§ WHAT THE TASK ASKS: Your answer should be the lines below from the one holding "3, 3, 2, 64]." through the one holding "m_y, m_tr, m_yw).", copied exactly and with nothing else.

EXERCISE DATA below:

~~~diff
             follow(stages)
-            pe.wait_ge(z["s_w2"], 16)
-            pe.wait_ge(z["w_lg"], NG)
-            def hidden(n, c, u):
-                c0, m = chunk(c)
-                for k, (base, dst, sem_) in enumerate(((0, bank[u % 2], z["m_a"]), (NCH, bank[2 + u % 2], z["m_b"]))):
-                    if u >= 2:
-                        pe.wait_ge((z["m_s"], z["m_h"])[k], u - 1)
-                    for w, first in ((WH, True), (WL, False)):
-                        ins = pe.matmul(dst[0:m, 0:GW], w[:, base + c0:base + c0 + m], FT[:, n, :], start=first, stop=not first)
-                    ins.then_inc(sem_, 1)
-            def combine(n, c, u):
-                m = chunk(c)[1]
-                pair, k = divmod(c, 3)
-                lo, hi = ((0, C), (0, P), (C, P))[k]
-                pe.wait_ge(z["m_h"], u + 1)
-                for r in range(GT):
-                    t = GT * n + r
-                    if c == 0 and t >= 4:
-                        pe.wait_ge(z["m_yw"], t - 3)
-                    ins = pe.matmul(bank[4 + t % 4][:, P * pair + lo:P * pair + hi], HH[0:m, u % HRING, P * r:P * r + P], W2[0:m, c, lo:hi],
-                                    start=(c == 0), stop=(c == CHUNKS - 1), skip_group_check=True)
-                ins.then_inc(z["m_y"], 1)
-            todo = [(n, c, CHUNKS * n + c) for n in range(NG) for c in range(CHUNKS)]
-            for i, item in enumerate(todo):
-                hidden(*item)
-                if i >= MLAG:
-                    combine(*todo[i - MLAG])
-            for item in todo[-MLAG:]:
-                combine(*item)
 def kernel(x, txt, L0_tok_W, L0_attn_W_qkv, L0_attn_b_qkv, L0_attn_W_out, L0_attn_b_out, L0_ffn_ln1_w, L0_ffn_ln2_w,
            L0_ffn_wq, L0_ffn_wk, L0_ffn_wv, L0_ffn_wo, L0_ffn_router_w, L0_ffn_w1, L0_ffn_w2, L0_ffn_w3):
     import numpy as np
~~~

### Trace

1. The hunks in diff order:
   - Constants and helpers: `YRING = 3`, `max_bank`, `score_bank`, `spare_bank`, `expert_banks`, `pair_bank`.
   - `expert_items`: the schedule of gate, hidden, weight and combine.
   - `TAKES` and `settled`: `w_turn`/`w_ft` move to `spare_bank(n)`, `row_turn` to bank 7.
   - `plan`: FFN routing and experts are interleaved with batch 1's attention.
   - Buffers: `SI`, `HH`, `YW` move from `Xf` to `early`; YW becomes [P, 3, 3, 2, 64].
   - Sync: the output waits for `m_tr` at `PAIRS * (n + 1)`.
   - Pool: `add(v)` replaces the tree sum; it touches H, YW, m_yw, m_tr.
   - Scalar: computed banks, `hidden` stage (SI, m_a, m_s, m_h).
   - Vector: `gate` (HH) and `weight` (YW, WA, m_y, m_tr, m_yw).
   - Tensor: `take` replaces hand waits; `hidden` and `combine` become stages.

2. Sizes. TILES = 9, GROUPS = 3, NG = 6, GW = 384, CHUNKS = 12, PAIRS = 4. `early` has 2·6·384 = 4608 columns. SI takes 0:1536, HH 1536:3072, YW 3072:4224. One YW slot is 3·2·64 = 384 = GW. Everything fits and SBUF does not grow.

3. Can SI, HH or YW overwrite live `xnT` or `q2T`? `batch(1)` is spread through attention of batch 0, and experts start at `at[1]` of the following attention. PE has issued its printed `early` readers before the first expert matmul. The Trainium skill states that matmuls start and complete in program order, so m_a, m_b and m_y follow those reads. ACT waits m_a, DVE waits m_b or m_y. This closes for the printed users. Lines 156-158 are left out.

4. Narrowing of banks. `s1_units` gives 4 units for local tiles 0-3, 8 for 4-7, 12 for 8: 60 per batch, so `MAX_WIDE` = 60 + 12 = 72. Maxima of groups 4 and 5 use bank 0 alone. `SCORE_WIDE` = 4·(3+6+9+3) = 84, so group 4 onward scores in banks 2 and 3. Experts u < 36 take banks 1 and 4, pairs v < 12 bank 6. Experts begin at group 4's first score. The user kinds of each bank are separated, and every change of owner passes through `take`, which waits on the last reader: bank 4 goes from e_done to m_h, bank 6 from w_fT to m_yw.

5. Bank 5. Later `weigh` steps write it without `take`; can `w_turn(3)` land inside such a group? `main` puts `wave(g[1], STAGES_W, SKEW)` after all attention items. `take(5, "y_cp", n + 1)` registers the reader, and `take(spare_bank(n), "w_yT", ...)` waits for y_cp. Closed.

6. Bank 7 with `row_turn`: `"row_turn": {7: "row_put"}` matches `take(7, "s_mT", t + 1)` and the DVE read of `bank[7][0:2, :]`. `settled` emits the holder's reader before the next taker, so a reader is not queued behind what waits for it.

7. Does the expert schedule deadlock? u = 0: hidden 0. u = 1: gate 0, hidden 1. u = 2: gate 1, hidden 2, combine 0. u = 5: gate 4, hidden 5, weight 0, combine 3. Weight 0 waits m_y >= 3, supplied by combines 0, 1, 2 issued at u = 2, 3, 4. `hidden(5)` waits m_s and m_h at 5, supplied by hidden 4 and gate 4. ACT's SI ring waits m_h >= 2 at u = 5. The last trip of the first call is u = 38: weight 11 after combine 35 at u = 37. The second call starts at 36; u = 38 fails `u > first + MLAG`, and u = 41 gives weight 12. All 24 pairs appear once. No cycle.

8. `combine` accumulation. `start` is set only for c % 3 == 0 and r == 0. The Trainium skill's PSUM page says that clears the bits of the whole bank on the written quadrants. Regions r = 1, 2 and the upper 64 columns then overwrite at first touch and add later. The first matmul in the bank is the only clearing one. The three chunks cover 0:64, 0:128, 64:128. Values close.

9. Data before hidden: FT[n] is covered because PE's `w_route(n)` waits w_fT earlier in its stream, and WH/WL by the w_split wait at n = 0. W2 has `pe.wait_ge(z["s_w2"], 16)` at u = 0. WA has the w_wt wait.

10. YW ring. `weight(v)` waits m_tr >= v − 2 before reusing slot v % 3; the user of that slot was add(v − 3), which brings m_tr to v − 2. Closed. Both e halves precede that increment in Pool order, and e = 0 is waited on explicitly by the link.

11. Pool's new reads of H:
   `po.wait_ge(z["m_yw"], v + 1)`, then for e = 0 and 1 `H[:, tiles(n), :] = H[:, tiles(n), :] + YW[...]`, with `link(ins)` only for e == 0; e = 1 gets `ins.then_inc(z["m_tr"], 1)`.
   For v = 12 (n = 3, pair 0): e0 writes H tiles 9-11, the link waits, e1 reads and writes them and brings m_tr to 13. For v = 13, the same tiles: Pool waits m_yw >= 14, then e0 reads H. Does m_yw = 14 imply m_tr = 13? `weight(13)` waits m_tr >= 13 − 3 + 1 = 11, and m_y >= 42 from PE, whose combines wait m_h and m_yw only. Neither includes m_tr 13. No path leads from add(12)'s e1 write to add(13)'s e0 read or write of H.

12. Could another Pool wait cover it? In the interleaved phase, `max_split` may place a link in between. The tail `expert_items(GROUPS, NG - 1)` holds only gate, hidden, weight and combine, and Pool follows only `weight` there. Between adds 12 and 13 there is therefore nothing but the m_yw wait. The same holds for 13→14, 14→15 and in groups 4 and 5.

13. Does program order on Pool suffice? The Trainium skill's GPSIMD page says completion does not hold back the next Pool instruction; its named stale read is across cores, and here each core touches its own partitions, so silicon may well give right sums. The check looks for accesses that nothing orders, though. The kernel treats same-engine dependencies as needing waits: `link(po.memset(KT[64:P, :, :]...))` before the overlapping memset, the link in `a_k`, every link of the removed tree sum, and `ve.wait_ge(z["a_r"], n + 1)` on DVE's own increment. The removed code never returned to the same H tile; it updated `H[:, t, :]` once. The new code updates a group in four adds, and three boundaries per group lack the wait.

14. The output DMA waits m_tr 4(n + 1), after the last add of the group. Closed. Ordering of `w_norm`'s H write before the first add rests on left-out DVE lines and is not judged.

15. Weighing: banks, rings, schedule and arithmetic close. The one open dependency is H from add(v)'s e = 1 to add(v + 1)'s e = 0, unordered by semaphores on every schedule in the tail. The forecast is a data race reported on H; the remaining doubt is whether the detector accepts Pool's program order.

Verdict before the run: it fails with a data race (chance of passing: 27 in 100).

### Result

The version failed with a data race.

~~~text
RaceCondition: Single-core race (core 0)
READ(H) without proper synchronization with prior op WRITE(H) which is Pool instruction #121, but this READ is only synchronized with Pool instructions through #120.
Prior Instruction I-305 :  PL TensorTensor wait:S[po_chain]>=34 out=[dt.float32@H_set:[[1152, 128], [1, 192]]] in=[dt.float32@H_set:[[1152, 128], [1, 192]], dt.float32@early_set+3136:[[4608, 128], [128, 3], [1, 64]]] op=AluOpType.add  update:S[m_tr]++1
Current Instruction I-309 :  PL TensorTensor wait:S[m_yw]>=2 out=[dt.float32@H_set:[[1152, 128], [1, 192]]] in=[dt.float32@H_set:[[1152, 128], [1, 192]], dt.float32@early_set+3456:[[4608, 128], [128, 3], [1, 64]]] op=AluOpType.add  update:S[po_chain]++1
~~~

End of EXERCISE DATA.

§ EXERCISE ANSWER:
   - Buffers: `SI`, `HH`, `YW` move from `Xf` to `early`; YW becomes [P, 3, 3, 2, 64].
   - Sync: the output waits for `m_tr` at `PAIRS * (n + 1)`.
   - Pool: `add(v)` replaces the tree sum; it touches H, YW, m_yw, m_tr.
   - Scalar: computed banks, `hidden` stage (SI, m_a, m_s, m_h).
   - Vector: `gate` (HH) and `weight` (YW, WA, m_y, m_tr, m_yw).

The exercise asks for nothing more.